Keys can also be sourced entirely from env vars:
Named alias with a pool¶
Models:
gpt4-pool:
ModelId: gpt-4o
ApiKeyEnvVar: OPENAI_API_KEY_1
ApiKeyEnvVars:
- OPENAI_API_KEY_2
- OPENAI_API_KEY_3
Agents:
- Name: Developer
Model: gpt4-pool
All agents that reference the same alias share the same KeyPoolChatClient instance, so rotation state is shared across agents. Cooldowns from one agent's 429 apply to all agents using that pool for the duration of the cooldown window.
Fallover chain¶
When a provider call fails with a classifiable error (rate limit, context exceeded, quota exhausted, or server error), fuseraft-cli can automatically retry on a different model. Configure an ordered FalloverModels list on any ModelConfig and the primary model is tried first; on failure the next entry is tried, and so on until one succeeds or all are exhausted.
Model:
ModelId: claude-opus-4-7
FalloverModels:
- gpt-4o # tried if Anthropic returns 429 or 5xx
- gemini-2.0-flash # final fallback
Each fallover entry supports the same shorthand as ModelId (a plain string) and goes through the full model resolution pipeline — including its own key pool if you configure ApiKeys or ApiKeyEnvVars on the fallover model.
How it works¶
- The primary model is tried first.
- If it throws an exception whose cause is in
FalloverOn, the error is logged to stderr and the next model in the chain is tried. - For streaming responses, fallover only fires before the first chunk is delivered — mid-stream exceptions propagate as-is (the caller has already received partial output).

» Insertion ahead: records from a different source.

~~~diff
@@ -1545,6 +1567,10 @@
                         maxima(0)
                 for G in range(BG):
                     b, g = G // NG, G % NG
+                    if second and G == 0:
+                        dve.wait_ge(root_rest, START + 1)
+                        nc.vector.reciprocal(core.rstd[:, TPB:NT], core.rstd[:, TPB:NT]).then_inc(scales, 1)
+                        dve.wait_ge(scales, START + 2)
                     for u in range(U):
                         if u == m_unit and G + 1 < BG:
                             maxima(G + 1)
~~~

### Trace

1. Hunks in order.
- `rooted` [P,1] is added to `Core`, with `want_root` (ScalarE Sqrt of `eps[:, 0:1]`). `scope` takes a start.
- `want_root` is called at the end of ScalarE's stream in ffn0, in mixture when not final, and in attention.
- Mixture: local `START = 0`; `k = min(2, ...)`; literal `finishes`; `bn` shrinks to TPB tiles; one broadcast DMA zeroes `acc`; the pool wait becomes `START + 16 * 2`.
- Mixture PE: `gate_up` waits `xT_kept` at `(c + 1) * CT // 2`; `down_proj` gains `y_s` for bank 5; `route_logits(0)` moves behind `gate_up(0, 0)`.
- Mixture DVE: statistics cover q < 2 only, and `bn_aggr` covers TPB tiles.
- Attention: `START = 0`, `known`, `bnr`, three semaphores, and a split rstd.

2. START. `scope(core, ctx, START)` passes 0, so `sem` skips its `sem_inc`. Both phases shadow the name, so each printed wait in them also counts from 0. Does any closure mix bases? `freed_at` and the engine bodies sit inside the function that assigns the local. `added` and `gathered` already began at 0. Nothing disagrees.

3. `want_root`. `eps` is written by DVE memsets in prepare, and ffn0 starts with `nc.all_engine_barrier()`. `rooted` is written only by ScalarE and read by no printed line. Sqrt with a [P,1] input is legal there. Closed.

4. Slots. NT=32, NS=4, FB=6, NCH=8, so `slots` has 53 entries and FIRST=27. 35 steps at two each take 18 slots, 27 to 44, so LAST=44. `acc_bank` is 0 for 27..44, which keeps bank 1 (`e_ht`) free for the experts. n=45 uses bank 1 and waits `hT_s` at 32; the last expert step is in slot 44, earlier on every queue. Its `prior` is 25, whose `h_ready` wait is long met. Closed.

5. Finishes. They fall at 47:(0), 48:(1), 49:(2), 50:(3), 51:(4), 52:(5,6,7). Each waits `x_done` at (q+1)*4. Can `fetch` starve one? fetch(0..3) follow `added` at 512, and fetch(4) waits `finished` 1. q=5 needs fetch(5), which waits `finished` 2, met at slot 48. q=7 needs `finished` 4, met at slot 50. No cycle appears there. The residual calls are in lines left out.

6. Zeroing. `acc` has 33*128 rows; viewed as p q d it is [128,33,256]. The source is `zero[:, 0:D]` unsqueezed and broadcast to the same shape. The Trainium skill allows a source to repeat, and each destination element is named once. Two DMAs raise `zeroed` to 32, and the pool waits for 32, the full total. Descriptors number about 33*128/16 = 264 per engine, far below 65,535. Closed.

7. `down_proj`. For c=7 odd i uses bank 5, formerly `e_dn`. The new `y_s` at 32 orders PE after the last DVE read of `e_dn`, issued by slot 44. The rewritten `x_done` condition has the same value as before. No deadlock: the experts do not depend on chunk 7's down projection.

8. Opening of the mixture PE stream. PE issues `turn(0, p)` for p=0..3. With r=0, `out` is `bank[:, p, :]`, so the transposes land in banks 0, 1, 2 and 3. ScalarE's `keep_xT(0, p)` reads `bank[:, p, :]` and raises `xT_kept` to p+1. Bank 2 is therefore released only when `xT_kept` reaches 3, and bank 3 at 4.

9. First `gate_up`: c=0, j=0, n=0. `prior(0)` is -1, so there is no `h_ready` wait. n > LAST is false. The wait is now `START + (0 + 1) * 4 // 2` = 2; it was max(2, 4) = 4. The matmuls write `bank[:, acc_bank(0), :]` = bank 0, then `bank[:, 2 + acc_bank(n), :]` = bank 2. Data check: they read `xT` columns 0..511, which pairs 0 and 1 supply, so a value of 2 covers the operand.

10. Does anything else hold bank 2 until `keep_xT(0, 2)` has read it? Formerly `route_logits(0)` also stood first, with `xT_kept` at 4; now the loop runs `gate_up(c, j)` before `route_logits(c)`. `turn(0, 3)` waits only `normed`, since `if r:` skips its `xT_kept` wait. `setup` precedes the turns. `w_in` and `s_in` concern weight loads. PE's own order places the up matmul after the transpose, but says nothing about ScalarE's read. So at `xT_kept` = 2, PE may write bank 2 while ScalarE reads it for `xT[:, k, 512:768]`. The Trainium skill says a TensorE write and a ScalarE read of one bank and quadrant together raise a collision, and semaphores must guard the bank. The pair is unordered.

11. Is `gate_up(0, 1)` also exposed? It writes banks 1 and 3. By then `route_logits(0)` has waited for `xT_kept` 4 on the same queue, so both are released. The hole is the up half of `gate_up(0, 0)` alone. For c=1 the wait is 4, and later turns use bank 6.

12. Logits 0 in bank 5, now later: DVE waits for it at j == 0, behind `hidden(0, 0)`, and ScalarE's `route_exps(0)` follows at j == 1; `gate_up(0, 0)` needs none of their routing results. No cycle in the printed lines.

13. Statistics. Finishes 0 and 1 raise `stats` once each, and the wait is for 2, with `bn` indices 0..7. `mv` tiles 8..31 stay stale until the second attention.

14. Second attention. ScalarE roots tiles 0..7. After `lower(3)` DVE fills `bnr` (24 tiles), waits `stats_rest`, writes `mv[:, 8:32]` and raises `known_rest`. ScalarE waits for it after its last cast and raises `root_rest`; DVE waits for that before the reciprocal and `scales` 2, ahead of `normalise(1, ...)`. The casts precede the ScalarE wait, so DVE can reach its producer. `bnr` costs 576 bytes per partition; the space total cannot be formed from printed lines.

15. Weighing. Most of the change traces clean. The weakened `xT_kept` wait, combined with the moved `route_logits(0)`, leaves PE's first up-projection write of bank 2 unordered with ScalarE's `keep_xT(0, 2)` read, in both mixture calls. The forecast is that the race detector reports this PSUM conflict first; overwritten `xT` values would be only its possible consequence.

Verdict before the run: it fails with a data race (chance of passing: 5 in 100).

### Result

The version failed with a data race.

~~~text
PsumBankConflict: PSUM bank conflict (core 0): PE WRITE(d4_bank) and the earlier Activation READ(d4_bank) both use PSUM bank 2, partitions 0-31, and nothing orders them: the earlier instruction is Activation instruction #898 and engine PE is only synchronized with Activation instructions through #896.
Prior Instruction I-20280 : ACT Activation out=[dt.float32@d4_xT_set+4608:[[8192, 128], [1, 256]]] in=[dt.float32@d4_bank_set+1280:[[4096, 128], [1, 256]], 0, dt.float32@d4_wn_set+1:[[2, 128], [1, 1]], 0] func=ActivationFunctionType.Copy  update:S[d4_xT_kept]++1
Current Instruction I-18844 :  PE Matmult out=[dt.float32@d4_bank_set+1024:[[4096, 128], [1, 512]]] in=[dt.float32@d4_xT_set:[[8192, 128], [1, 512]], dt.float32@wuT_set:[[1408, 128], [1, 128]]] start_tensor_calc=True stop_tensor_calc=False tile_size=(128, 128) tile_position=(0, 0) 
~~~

- If all models in the chain fail, the last exception is re-thrown.
Fallover reasons¶
| Reason | HTTP status | Trigger condition |
|---|---|---|
RateLimit |
429 | Request-rate limit hit (not billing-related). |
ContextExceeded |
400 | Prompt exceeded the model's context window. |
QuotaExceeded |
429 + quota/billing message | Account-level quota or billing limit reached. |
ServerError |
5xx | Provider-side server error after all per-request retries. |
AuthError |
401 / 403 | Invalid or missing credentials — not fallover-able by default. |
The default FalloverOn value covers all four recoverable reasons. Override it to restrict fallover to specific conditions:
Model:
ModelId: gpt-4o
FalloverModels:
- gemini-2.0-flash
FalloverOn:
- ContextExceeded # only fallover when the prompt is too long
Combining with credential pool rotation¶
FalloverModels and credential pool rotation work independently and compose well. The key pool rotates between API keys for the same model; the fallover chain switches to a different model when all keys on the primary are exhausted:
Model:
ModelId: claude-opus-4-7
ApiKeyEnvVar: ANTHROPIC_KEY_1
ApiKeyEnvVars:
- ANTHROPIC_KEY_2 # rotated to on 429
FalloverModels:
- gpt-4o # tried after all Anthropic keys are rate-limited
Named alias with a fallover chain¶
Models:
robust:
ModelId: claude-opus-4-7
FalloverModels:
- gpt-4o
- gemini-2.0-flash
Agents:
- Name: Developer
Model: robust
Reasoning models¶
Reasoning models (OpenAI o1/o3/o4, xAI grok-4.3) reject the temperature parameter. Leave Temperature unset (null) for these models.
xAI reasoning effort¶
grok-4.3 supports four reasoning depth levels controlled by the ReasoningEffort field:
| Value | Behaviour |
|---|---|
none |
Reasoning disabled — fastest, cheapest. Use for structured output, routing, and summarisation agents. |
low |
Light reasoning (default when unset on grok-4.3). Balances speed and analytical depth. |
medium |
More thinking tokens. Good for complex analysis, planning, and code review. |
high |
Maximum reasoning — slowest and most expensive. Reserve for the hardest problems. |
Models:
fast:
ModelId: grok-4.3
ApiKeyEnvVar: XAI_API_KEY
ReasoningEffort: none # structured output, routing agents
reasoning:
ModelId: grok-4.3
ApiKeyEnvVar: XAI_API_KEY
ReasoningEffort: low # general agentic work
deep:
ModelId: grok-4.3
ApiKeyEnvVar: XAI_API_KEY
ReasoningEffort: high # complex planning or review
The value is injected at the HTTP layer as "reasoning": {"effort": "..."} — no SDK-level support is required.
For OpenAI o1/o3/o4, leave ReasoningEffort unset; those models use a separate SDK-native mechanism (ReasoningEffortLevel) that the OpenAI SDK applies automatically.